Baca juga: Kini Cetak KK dan Akta Kelahiran tidak Perlu lagi ke Disdukcapil, Cukup Print di ADM
Baca juga: Ditjen Dukcapil Kemendagri Terus Upayakan Integrasi Pelayanan Publik Berbasis NIK
"Fenomena yang tidak boleh terjadi lagi. Petugas Dukcapil dari atas sampai bawah harus aware dan care. Para Kadis Dukcapil yang lebih tinggi saya minta turun sampai ke level terendah," pintanya.
Bila ada petugas Dukcapil yang sengaja memperlambat layanan dokumen kependudukan bakal kena sanksi.
Berdasarkan Pasal 92 UU No. 23 Tahun 2006 yang mengatur layanan Adminduk, sanksi yang diberikan yaitu berupa denda paling banyak Rp.10 juta.

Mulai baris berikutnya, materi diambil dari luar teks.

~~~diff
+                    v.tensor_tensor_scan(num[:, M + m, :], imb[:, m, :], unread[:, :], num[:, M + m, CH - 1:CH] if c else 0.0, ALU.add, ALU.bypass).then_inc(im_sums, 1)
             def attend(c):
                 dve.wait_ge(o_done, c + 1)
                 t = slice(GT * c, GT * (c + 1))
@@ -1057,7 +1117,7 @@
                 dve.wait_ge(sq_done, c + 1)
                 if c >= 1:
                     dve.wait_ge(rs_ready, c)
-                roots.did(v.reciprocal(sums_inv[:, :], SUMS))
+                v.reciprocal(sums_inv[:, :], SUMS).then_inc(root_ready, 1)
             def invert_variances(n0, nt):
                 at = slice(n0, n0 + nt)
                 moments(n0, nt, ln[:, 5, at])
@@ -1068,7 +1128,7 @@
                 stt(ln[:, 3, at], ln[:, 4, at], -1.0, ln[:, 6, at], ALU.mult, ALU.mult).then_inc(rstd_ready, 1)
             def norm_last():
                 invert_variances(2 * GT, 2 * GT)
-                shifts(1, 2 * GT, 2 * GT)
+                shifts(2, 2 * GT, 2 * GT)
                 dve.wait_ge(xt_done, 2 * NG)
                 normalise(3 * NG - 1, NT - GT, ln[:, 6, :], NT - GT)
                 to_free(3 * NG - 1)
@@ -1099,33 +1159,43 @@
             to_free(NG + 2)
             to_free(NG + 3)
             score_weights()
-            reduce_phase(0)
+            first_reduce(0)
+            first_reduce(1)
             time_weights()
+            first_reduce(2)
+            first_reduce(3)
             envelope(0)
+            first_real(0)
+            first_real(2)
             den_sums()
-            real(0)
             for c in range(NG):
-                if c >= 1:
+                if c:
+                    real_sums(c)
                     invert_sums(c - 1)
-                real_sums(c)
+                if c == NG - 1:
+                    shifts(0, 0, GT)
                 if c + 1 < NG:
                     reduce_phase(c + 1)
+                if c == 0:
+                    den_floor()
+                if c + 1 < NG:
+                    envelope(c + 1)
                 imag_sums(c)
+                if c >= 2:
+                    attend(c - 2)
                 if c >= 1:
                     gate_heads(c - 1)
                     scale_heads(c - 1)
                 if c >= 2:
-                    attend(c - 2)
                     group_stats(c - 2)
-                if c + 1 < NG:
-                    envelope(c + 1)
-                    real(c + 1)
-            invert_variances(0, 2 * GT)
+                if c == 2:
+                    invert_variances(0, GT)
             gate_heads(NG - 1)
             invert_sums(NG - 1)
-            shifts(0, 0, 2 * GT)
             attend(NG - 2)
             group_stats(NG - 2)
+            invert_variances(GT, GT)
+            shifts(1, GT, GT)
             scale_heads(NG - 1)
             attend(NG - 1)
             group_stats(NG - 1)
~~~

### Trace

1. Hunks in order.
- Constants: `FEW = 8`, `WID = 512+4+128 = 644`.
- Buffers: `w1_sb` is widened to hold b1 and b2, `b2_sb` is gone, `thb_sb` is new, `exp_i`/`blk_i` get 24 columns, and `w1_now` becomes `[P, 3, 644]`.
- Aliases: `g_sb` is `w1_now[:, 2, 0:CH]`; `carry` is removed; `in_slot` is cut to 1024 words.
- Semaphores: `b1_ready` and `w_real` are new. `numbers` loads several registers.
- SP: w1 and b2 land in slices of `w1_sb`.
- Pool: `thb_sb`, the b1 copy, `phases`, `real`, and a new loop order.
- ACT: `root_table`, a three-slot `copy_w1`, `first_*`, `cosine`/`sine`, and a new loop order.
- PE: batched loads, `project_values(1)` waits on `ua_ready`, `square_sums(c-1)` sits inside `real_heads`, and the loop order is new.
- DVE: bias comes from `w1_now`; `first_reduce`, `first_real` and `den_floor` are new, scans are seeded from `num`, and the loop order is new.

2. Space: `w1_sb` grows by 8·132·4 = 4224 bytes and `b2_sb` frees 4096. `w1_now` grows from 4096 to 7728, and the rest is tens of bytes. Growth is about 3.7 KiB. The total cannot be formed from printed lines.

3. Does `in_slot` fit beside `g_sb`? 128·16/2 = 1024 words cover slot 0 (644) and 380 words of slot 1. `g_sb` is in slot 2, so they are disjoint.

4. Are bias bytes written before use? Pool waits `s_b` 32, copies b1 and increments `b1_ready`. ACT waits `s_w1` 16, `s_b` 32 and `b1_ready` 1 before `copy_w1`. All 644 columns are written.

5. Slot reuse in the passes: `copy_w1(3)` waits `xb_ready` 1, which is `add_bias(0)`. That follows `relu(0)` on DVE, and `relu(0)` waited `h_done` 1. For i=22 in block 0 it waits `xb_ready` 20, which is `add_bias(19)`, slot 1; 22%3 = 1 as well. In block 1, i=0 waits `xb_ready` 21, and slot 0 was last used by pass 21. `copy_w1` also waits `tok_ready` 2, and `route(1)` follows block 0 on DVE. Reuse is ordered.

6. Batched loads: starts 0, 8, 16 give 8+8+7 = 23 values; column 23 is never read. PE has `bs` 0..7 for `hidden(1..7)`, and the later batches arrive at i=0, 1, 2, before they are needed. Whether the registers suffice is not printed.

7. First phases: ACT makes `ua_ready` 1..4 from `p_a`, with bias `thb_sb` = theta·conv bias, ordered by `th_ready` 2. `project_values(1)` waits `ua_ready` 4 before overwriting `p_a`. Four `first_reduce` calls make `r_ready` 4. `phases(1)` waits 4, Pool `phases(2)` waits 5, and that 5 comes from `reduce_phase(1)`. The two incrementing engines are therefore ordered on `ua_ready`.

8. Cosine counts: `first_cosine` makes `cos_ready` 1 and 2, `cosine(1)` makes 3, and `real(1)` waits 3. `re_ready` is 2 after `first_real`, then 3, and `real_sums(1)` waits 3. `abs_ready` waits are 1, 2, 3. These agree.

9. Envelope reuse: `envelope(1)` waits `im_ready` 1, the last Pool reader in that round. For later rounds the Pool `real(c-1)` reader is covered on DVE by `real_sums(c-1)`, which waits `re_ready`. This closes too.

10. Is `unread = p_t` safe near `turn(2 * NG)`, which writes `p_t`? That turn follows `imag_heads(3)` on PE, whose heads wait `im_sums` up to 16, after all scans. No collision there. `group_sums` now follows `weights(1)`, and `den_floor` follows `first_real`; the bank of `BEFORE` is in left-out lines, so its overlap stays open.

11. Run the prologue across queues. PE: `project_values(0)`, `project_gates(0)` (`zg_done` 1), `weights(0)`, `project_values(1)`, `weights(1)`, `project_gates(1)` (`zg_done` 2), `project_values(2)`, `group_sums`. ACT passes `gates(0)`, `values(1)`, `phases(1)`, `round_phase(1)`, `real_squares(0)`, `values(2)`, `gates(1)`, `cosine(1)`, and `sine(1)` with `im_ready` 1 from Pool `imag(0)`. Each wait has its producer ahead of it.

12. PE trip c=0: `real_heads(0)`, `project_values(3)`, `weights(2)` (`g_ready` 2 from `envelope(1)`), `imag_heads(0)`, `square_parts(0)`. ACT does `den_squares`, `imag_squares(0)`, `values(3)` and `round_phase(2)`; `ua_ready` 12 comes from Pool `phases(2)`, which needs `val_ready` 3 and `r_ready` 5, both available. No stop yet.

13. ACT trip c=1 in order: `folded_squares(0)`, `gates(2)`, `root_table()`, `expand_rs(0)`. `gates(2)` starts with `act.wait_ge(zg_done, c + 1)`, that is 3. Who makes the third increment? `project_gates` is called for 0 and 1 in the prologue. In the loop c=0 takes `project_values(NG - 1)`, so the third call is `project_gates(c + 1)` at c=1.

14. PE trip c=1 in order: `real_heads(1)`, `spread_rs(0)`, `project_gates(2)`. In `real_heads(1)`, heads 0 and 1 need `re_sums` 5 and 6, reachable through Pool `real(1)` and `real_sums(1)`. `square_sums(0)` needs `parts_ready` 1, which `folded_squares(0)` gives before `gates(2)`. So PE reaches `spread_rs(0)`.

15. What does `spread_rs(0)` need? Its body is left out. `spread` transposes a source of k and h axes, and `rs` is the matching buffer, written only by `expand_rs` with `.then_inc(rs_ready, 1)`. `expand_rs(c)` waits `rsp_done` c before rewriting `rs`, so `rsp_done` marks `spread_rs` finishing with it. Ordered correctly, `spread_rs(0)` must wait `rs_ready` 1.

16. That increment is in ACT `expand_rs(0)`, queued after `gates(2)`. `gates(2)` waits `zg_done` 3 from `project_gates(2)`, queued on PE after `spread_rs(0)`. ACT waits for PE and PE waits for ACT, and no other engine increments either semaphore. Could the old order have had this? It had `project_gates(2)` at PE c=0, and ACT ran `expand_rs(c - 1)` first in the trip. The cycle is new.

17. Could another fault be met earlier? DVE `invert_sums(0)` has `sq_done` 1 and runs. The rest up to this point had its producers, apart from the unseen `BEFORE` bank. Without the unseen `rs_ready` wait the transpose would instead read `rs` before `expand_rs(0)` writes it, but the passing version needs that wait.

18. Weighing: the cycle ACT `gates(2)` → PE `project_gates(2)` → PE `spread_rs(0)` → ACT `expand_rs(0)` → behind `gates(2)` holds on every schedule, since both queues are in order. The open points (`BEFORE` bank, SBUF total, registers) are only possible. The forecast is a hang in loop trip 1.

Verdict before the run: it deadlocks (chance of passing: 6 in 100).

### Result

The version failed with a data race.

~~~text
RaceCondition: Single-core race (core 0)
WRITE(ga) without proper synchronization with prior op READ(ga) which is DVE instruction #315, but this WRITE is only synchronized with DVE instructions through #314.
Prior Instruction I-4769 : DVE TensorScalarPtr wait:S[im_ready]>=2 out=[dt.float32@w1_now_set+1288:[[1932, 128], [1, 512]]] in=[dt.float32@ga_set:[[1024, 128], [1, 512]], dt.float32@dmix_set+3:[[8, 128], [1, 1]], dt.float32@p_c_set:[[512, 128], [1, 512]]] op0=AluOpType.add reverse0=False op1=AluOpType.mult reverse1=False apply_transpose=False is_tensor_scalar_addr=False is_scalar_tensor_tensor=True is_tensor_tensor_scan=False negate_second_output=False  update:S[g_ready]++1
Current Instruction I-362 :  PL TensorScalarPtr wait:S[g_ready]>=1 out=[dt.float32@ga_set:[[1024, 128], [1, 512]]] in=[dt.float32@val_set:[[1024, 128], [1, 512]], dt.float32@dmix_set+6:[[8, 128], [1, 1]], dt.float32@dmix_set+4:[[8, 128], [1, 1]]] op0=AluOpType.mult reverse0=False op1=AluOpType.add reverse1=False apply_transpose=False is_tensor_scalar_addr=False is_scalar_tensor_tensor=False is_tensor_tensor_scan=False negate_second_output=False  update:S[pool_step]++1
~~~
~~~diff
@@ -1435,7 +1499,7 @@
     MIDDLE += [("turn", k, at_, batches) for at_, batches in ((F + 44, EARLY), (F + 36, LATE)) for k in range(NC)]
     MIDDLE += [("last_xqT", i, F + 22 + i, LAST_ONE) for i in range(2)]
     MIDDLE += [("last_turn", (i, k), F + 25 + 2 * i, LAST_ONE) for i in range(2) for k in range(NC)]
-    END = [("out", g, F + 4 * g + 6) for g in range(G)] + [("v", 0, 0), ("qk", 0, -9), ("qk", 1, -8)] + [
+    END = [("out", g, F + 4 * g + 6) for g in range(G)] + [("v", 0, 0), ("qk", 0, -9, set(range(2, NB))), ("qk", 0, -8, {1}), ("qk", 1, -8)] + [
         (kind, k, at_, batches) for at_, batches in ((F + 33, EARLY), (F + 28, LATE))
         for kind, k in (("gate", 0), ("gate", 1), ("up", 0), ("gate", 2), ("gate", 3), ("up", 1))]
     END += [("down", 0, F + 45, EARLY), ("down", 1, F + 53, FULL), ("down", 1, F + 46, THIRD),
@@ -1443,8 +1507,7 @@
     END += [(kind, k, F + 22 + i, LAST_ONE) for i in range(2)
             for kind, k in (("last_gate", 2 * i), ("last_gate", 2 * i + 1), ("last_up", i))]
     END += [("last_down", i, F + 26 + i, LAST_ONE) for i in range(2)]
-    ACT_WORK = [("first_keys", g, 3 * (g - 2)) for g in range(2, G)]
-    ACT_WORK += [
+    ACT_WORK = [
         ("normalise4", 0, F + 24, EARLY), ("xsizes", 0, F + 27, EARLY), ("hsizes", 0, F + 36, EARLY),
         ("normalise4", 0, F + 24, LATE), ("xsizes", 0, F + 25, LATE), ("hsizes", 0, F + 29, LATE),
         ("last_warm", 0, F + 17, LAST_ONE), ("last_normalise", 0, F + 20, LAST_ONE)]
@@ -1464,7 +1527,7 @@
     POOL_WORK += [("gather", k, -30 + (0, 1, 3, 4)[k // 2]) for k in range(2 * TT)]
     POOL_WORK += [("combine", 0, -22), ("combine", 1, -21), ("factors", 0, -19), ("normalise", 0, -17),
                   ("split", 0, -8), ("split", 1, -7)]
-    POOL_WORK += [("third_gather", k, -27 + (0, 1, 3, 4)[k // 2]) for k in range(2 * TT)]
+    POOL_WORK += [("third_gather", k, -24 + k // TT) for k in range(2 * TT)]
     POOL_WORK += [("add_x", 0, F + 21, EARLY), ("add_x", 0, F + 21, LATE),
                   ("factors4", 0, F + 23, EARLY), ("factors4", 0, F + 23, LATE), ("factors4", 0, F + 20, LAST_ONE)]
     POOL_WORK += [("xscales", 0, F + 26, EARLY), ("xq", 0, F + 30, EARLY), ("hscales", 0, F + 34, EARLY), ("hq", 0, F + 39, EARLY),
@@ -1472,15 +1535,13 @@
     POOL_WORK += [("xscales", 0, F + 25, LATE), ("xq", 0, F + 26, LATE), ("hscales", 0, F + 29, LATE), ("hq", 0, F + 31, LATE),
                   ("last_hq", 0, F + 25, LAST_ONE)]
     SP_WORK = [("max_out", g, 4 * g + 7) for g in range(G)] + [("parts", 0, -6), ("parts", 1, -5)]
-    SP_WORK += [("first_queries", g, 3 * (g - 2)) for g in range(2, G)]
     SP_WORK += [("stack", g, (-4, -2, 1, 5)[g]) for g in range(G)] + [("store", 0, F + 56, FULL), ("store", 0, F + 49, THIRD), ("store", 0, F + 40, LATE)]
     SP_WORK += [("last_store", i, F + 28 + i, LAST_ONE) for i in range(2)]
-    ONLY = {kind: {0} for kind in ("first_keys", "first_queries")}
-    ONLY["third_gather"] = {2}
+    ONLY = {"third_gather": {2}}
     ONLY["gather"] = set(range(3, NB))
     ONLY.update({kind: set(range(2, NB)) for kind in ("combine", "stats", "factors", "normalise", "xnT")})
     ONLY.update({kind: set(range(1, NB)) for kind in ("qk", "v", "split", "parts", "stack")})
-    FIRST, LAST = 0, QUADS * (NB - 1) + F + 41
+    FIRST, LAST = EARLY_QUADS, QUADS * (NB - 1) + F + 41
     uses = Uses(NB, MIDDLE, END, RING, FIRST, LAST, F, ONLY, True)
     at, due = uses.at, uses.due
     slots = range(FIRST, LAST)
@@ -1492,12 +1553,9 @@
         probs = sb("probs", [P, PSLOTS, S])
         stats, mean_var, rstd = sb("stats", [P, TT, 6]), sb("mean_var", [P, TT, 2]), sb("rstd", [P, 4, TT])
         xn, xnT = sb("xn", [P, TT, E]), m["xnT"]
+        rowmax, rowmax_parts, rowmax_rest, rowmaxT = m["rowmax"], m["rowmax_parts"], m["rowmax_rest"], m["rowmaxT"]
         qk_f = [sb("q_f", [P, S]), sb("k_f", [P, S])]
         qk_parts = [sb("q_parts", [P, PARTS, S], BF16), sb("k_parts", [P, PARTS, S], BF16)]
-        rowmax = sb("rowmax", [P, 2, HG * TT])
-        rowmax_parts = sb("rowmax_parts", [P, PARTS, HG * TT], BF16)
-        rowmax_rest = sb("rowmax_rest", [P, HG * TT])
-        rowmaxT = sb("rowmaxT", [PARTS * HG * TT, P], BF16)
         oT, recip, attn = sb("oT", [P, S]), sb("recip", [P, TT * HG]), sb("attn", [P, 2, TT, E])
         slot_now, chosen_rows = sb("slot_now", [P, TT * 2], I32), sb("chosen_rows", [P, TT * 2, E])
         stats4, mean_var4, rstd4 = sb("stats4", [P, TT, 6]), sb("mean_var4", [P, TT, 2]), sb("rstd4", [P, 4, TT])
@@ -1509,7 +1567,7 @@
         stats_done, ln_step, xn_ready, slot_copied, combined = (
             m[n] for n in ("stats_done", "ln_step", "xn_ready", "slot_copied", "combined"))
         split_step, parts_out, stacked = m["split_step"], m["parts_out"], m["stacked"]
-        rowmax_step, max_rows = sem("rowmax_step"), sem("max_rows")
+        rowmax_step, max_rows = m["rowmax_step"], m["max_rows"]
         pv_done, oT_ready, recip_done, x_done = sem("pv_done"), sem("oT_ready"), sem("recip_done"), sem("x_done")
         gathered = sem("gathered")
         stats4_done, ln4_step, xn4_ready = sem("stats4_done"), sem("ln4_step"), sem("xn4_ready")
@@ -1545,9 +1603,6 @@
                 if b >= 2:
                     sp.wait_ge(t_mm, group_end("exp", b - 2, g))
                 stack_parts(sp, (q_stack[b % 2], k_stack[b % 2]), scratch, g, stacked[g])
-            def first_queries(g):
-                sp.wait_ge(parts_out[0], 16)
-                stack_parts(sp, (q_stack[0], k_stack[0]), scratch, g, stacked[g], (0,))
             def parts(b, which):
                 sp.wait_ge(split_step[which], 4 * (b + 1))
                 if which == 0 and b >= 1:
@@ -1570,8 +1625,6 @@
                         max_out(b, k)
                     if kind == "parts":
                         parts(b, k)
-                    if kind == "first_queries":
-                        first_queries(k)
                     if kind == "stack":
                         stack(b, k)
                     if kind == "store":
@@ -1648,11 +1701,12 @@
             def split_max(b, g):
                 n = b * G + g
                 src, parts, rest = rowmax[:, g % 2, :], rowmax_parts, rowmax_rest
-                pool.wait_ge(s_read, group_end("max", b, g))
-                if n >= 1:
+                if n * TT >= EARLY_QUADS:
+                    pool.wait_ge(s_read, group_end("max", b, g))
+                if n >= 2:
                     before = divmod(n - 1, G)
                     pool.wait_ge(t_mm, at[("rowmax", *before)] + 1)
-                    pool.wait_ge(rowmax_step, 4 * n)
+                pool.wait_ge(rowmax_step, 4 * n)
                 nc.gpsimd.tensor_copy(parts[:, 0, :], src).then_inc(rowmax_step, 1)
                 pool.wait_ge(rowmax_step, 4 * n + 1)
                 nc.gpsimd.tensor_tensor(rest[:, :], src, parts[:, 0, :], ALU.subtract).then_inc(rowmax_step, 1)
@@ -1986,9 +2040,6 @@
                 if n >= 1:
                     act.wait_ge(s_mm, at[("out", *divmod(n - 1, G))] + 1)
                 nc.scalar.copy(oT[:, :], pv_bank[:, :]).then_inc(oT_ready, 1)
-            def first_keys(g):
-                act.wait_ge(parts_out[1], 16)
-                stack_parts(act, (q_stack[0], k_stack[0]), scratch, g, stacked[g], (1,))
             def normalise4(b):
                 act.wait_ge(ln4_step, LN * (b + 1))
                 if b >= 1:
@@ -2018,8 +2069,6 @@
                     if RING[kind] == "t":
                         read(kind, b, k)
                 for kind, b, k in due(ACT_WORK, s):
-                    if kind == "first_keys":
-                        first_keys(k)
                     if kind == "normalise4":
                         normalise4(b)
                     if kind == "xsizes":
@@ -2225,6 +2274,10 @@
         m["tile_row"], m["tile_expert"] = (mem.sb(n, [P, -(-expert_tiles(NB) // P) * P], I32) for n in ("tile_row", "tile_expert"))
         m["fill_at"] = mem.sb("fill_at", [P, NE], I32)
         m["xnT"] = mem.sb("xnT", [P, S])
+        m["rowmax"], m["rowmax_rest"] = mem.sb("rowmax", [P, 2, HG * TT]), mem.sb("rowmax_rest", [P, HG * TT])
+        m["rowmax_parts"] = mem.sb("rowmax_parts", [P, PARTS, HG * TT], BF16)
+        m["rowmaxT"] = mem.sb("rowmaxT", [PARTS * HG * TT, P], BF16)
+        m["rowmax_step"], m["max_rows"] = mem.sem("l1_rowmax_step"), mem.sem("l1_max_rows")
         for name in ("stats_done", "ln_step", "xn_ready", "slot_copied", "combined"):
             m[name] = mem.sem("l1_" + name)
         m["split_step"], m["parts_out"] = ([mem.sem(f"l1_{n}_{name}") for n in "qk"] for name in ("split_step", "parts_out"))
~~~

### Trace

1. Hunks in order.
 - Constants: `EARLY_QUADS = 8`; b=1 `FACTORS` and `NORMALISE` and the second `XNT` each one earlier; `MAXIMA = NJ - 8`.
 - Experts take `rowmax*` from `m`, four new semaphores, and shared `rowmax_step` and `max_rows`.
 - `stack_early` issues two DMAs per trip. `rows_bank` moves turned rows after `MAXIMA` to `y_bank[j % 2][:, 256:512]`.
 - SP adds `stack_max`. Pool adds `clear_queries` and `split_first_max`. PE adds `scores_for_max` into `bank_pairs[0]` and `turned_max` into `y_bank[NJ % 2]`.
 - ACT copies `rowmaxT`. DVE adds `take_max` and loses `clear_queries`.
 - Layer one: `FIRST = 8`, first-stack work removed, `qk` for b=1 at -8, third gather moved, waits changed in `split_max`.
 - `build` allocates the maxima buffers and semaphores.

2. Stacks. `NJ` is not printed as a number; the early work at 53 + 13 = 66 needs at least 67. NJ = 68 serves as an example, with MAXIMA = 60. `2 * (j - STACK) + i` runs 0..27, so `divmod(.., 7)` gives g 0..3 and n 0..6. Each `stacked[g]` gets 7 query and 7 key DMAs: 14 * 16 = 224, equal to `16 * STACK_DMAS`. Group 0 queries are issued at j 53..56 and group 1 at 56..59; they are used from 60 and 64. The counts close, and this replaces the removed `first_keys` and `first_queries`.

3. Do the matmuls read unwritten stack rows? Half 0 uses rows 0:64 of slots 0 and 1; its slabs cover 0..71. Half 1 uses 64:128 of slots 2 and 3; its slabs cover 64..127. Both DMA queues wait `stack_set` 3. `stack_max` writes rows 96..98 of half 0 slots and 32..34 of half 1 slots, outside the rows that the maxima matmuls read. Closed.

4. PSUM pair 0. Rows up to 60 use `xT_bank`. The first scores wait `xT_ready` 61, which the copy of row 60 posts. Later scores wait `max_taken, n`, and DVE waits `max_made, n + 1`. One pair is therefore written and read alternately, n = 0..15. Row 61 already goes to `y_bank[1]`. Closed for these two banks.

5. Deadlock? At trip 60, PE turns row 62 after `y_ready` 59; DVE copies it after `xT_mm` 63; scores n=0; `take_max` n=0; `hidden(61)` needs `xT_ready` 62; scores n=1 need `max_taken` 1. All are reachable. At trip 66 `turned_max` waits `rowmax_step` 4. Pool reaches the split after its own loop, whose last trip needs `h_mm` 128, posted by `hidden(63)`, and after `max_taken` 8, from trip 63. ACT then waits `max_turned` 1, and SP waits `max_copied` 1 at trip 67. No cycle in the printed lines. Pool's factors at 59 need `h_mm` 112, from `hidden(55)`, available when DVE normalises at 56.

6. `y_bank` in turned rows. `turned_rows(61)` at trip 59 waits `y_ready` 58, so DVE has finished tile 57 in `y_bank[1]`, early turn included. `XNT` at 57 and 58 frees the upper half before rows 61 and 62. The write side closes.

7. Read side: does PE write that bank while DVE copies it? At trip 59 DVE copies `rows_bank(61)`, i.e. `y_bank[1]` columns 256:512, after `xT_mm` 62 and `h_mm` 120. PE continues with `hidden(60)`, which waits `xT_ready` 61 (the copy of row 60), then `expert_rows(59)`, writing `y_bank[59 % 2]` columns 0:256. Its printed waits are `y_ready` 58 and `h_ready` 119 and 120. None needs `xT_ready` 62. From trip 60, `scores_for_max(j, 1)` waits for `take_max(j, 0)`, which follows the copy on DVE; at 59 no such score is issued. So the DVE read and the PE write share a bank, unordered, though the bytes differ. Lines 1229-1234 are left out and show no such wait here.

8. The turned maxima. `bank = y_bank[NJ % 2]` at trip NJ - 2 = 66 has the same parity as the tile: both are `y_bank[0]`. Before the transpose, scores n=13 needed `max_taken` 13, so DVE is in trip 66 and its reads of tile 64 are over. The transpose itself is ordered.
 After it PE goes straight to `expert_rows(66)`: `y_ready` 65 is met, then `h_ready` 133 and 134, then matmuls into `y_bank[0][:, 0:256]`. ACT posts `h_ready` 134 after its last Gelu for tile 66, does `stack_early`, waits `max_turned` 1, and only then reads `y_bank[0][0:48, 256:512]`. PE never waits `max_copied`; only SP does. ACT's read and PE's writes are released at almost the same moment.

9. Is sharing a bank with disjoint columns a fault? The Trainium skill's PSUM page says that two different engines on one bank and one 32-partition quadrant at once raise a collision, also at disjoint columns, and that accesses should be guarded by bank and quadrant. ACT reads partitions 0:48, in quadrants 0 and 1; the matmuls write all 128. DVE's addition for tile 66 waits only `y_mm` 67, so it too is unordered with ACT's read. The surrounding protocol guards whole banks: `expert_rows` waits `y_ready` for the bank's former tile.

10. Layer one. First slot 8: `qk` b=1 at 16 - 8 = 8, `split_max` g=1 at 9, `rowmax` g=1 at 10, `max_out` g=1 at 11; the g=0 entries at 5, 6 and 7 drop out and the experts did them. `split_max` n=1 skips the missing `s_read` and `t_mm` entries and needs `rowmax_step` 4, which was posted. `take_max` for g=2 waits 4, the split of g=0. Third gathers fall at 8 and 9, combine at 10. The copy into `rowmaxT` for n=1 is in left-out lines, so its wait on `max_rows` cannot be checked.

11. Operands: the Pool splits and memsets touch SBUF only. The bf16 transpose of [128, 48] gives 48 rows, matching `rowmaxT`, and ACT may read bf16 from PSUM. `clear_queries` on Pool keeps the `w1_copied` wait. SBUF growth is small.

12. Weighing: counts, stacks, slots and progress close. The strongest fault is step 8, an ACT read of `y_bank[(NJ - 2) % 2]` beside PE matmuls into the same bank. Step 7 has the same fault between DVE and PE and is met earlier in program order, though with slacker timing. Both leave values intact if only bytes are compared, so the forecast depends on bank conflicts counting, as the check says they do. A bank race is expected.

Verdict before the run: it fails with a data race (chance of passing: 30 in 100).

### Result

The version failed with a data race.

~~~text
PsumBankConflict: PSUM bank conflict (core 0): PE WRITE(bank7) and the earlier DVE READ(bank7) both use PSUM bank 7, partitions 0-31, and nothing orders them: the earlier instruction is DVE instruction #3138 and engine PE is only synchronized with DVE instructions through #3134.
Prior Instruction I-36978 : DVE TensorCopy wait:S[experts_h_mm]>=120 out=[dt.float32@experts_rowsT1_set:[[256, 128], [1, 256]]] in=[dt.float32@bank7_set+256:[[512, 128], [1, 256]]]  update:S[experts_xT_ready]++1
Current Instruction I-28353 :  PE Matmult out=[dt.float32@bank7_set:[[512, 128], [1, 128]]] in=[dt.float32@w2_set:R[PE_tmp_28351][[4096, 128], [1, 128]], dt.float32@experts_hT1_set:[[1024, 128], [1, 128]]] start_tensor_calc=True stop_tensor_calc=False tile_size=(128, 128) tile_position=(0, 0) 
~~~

Namun, Zudan mengatakan bahwa, sanksi terberat bagi aparatur Dukcapil bukan sanksi yang dijatuhkan oleh negara.
"Sanksi terberat bagi institusi itu justru dari masyarakat," ujarnya. (Serambinews.com/Agus Ramadhan)
Baca juga: Lapas Tolak Tahanan Polisi & Jaksa Selama Pandemi Covid-19, Hanya Terima Tahanan Hakim, Mengapa?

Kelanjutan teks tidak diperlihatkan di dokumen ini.